Salameh Shatha, Guerrelli Devon, Miller Jacob A, Desai Manan, Moise Nicolae, Yerebakan Can, Bruce Alisa, Sinha Pranava, d'Udekem Yves, Weinberg Seth H, Posnack Nikki Gillum
bioRxiv. 2024 Apr 23:2024.04.19.589826. doi: 10.1101/2024.04.19.589826.
Nearly 1% or 1.3 million babies are born with congenital heart disease (CHD) globally each year - many of whom will require palliative or corrective heart surgery within the first few years of life. A detailed understanding of cardiac maturation can help to expand our knowledge on cardiac diseases that develop during gestation, identify age-appropriate cardiovascular drug therapies, and inform clinical care decisions related to surgical repair, myocardial preservation, or postoperative management. Yet, to date, our knowledge of the temporal changes that cardiomyocytes undergo during postnatal development is largely limited to animal models.
Right atrial tissue samples were collected from n=117 neonatal, infant, and pediatric patients undergoing correct surgery due to (acyanotic) CHD. Patients were stratified into five age groups: neonate (0-30 days), infant (31-364 days), toddler to preschool (1-5 years), school age (6-11 years), and adolescent to young adults (12-32 years). We measured age-dependent adaptations in cardiac gene expression, and used computational modeling to simulate action potential and calcium transients.

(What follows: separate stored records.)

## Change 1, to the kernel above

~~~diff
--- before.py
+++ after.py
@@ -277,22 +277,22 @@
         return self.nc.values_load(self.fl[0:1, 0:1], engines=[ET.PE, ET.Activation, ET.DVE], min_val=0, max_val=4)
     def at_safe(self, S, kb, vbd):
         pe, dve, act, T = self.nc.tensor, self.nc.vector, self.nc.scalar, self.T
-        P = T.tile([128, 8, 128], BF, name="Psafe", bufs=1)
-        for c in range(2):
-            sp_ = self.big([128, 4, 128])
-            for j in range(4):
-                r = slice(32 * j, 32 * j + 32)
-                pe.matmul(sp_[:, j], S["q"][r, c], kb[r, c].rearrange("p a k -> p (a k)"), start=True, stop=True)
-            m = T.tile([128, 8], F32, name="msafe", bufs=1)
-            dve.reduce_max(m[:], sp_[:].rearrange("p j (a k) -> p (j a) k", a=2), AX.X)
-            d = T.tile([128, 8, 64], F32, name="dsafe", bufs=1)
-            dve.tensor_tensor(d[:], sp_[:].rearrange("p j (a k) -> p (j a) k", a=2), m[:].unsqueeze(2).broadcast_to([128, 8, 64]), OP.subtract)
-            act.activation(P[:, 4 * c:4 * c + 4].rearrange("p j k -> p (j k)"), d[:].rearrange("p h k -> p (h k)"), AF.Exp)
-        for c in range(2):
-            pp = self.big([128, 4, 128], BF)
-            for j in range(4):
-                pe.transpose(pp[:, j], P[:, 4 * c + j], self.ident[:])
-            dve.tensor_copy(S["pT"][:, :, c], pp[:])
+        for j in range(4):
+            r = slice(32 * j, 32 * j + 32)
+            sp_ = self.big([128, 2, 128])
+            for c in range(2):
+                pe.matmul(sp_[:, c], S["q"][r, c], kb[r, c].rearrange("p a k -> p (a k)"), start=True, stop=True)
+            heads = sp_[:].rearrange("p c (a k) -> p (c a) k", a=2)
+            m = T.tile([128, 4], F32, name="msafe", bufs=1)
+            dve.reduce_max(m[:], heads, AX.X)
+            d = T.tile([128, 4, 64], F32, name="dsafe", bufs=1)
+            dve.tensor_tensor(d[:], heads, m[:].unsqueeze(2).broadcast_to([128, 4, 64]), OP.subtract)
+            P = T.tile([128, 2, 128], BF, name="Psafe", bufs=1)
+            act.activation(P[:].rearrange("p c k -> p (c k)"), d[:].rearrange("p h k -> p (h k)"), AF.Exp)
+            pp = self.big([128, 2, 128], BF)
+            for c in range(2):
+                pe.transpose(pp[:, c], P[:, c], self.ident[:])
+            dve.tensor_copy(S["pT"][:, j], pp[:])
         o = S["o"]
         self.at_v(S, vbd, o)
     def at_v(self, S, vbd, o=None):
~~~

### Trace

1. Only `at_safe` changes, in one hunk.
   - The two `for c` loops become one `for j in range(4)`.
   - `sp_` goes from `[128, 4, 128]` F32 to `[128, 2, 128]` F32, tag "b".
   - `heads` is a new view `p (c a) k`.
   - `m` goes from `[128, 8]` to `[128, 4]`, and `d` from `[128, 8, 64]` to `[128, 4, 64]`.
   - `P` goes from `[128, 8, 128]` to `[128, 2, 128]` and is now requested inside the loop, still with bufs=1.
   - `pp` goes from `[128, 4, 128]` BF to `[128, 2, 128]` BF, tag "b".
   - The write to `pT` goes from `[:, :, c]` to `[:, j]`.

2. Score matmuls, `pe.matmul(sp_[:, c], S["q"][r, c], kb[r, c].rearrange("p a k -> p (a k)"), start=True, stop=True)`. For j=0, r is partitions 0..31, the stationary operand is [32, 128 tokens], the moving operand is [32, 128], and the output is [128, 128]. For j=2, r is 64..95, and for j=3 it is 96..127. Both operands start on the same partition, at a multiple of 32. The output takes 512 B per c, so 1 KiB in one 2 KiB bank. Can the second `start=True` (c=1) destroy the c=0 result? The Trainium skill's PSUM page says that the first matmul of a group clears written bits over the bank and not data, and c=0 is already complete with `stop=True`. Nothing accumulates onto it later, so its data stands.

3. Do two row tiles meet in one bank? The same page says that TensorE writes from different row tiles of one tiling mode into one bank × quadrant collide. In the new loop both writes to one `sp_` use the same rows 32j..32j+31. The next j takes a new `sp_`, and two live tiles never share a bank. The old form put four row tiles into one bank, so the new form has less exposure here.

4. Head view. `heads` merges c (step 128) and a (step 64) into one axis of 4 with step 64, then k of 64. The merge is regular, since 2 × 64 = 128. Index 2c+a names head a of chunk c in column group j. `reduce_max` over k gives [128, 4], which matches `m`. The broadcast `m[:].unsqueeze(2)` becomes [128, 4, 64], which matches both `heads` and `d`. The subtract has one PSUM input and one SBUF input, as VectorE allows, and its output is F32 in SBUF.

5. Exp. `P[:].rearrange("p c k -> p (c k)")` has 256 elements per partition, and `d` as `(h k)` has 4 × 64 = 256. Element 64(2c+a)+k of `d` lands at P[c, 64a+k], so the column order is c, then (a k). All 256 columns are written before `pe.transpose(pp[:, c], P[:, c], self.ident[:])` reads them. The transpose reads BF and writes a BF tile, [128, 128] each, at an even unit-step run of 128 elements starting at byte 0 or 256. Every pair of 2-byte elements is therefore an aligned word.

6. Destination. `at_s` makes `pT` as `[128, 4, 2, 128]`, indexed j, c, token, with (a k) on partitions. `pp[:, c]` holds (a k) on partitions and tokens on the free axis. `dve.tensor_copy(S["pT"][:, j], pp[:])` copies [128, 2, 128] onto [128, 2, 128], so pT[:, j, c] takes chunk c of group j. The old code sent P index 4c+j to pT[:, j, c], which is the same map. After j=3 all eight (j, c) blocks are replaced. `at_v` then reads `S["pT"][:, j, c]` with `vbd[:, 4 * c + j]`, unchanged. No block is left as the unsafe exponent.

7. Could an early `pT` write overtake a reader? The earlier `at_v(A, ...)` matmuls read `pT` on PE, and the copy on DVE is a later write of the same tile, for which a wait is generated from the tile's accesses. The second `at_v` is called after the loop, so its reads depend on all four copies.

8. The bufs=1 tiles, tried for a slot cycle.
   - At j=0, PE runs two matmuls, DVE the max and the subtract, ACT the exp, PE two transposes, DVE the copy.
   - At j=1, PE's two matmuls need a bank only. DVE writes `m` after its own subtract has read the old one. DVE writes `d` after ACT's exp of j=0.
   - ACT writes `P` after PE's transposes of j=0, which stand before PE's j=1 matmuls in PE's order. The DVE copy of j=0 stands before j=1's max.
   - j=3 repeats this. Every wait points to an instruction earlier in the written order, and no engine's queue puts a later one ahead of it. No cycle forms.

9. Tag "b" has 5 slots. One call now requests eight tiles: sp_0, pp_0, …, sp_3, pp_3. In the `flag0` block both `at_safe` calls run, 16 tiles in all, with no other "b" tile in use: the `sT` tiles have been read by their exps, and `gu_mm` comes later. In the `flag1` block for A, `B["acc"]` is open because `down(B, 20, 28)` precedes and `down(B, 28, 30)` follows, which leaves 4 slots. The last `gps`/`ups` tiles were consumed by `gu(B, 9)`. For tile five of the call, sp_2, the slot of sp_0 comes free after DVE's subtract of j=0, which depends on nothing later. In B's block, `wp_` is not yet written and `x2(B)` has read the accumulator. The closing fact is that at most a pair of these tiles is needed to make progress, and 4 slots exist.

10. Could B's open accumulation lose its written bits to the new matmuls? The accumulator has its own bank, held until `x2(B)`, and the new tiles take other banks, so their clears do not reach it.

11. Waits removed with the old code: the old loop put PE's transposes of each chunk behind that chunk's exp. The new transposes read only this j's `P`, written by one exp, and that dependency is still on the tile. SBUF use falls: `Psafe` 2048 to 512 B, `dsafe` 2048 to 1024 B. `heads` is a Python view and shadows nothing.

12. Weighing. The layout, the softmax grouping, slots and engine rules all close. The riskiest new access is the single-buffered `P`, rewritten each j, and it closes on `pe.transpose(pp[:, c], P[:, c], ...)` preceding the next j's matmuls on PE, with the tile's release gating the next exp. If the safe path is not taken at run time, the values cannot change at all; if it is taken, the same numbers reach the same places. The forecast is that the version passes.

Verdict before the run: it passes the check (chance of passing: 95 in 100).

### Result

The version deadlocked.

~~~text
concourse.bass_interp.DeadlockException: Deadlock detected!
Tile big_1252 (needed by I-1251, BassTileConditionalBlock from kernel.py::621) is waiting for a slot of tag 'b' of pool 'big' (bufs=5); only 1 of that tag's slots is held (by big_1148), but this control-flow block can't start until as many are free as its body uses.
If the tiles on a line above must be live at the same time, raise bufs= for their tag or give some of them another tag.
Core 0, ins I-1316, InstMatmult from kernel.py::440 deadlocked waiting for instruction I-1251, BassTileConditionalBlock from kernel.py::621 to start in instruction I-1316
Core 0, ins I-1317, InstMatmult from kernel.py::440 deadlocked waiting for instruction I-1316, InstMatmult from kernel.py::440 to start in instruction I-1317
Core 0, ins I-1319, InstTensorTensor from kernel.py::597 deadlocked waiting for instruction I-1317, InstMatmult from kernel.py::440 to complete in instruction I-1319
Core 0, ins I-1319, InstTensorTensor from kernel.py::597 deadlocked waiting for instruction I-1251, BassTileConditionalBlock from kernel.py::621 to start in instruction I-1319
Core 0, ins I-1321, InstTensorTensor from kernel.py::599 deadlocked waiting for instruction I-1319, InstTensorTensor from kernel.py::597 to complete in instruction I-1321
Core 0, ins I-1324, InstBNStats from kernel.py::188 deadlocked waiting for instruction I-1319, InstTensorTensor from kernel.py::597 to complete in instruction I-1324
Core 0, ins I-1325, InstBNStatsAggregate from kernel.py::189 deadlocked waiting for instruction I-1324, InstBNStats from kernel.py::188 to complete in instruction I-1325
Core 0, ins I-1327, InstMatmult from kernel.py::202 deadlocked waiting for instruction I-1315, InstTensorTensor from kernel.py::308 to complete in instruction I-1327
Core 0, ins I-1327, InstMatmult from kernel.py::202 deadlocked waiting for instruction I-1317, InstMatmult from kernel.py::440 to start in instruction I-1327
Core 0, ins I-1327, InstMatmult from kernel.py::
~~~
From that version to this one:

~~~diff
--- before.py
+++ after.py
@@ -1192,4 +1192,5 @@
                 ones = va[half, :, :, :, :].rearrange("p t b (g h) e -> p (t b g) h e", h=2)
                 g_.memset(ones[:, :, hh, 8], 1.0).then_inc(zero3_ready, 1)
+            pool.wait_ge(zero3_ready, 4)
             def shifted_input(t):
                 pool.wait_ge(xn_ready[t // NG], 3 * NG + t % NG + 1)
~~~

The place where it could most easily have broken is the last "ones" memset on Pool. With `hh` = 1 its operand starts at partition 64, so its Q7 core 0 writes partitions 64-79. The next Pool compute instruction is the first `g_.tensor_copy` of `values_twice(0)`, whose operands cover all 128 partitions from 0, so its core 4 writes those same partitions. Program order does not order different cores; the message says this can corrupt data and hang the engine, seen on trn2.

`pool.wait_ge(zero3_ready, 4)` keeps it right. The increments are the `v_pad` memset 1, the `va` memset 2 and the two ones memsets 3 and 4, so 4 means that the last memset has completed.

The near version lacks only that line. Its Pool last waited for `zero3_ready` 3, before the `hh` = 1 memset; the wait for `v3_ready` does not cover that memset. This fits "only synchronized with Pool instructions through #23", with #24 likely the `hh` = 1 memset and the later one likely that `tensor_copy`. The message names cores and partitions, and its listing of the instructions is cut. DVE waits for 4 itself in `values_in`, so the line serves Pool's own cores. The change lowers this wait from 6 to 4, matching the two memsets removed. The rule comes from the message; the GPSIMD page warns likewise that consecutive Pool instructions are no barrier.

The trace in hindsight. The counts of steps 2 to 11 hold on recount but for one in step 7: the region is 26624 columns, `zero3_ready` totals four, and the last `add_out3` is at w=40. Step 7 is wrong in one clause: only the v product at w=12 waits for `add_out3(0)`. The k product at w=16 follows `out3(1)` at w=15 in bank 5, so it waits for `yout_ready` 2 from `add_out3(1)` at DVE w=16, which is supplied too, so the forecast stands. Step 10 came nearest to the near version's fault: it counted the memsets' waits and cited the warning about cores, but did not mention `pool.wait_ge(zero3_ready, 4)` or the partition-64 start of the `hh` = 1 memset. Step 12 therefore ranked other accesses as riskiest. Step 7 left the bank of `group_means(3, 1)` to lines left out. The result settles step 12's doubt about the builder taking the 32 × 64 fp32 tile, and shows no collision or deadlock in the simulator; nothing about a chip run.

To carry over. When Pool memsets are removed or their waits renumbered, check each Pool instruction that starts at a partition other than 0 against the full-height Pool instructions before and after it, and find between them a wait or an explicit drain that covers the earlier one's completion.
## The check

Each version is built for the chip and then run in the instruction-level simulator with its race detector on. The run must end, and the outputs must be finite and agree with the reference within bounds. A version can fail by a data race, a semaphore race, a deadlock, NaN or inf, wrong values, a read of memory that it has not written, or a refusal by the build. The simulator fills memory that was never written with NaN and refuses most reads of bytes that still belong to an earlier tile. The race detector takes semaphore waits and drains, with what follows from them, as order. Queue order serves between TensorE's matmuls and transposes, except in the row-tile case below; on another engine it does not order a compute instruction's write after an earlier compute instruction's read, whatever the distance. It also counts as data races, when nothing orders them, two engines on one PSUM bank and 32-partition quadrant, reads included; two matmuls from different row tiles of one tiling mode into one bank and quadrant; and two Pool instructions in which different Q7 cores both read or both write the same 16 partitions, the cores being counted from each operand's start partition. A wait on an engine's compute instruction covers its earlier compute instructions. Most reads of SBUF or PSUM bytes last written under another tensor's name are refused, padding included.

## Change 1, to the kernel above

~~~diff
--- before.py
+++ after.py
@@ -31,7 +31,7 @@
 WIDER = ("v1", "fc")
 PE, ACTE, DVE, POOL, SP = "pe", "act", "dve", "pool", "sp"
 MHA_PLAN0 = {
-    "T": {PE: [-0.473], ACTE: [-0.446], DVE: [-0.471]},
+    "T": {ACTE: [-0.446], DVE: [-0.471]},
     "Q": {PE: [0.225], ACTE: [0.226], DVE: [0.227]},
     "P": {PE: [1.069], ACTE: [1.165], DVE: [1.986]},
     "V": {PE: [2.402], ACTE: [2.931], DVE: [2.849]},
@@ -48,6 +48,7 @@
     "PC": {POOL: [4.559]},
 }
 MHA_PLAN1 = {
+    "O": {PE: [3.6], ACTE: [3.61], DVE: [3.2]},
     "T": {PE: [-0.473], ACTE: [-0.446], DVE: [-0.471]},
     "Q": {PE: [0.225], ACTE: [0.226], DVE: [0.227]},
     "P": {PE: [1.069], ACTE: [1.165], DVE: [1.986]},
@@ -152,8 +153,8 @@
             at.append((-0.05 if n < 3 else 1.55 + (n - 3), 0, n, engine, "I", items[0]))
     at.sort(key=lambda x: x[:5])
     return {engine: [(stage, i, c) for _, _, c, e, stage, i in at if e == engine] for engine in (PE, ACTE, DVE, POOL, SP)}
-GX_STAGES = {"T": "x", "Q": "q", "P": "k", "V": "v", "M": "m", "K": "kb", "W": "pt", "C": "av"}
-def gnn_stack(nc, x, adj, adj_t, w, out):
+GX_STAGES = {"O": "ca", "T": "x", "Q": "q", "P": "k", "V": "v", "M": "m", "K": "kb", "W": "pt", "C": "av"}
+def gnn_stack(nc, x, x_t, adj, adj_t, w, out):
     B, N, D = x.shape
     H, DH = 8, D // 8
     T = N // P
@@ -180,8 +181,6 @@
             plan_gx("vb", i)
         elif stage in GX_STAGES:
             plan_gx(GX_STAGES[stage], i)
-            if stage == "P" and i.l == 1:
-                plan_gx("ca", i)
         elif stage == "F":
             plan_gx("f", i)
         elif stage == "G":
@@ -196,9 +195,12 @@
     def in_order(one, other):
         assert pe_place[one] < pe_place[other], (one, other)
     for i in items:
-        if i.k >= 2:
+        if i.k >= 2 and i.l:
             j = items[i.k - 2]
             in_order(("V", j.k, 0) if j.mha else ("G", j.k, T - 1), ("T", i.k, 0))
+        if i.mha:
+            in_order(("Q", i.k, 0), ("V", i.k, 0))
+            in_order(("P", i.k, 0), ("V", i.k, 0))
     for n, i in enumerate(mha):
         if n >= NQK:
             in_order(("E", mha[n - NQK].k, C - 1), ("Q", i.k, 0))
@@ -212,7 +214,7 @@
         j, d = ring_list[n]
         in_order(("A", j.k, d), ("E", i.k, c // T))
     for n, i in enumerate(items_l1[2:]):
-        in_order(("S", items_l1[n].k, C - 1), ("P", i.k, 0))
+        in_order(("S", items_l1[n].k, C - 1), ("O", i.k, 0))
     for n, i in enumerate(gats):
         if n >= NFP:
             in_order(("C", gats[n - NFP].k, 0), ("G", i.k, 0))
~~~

Enrichment of differentially expressed genes (DEG) was explored, revealing age-dependent changes in several key biological processes (cell cycle, cell division, mitosis), cardiac ion channels, and calcium handling genes. Gene-associated changes in ionic currents exhibited both linear trends and sudden shifts across developmental stages, with changes in calcium handling ( ) and repolarization ( ) most strongly associated with an age-dependent decrease in the action potential plateau potential and increase in triangulation, respectively. We also note a shift in repolarization reserve, with lower expression in younger patients, a finding likely tied to the increased amplitude of triggered by elevated sympathetic activation in pediatric patients.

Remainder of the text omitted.